(RECORDED INFORMATION):
+ + +

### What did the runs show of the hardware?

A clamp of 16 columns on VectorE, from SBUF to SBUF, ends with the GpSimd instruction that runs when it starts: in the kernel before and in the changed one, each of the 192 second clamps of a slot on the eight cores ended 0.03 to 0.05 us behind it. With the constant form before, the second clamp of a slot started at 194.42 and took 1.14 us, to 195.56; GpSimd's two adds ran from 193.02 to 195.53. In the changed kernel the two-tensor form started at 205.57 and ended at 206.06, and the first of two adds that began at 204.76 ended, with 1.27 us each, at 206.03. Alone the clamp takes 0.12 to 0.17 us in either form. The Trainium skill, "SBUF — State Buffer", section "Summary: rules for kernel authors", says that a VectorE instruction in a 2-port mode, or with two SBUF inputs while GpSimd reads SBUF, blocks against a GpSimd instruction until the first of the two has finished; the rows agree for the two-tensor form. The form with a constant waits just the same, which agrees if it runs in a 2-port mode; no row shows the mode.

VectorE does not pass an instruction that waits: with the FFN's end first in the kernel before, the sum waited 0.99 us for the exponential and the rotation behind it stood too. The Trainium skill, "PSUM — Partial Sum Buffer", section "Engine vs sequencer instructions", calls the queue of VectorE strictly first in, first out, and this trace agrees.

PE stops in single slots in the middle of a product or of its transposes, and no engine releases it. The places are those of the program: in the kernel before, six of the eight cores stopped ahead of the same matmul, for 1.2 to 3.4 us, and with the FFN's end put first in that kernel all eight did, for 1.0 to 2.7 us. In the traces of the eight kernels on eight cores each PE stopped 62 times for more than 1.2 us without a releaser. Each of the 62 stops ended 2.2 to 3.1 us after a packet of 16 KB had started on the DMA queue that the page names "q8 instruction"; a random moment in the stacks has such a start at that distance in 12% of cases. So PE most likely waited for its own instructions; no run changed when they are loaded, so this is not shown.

+ + +

Reproduce each line above exactly.

(RESPONSE TO THE EXERCISE):
### What did the runs show of the hardware?

A clamp of 16 columns on VectorE, from SBUF to SBUF, ends with the GpSimd instruction that runs when it starts: in the kernel before and in the changed one, each of the 192 second clamps of a slot on the eight cores ended 0.03 to 0.05 us behind it. With the constant form before, the second clamp of a slot started at 194.42 and took 1.14 us, to 195.56; GpSimd's two adds ran from 193.02 to 195.53. In the changed kernel the two-tensor form started at 205.57 and ended at 206.06, and the first of two adds that began at 204.76 ended, with 1.27 us each, at 206.03. Alone the clamp takes 0.12 to 0.17 us in either form. The Trainium skill, "SBUF — State Buffer", section "Summary: rules for kernel authors", says that a VectorE instruction in a 2-port mode, or with two SBUF inputs while GpSimd reads SBUF, blocks against a GpSimd instruction until the first of the two has finished; the rows agree for the two-tensor form. The form with a constant waits just the same, which agrees if it runs in a 2-port mode; no row shows the mode.

VectorE does not pass an instruction that waits: with the FFN's end first in the kernel before, the sum waited 0.99 us for the exponential and the rotation behind it stood too. The Trainium skill, "PSUM — Partial Sum Buffer", section "Engine vs sequencer instructions", calls the queue of VectorE strictly first in, first out, and this trace agrees.

PE stops in single slots in the middle of a product or of its transposes, and no engine releases it. The places are those of the program: in the kernel before, six of the eight cores stopped ahead of the same matmul, for 1.2 to 3.4 us, and with the FFN's end put first in that kernel all eight did, for 1.0 to 2.7 us. In the traces of the eight kernels on eight cores each PE stopped 62 times for more than 1.2 us without a releaser. Each of the 62 stops ended 2.2 to 3.1 us after a packet of 16 KB had started on the DMA queue that the page names "q8 instruction"; a random moment in the stacks has such a start at that distance in 12% of cases. So PE most likely waited for its own instructions; no run changed when they are loaded, so this is not shown.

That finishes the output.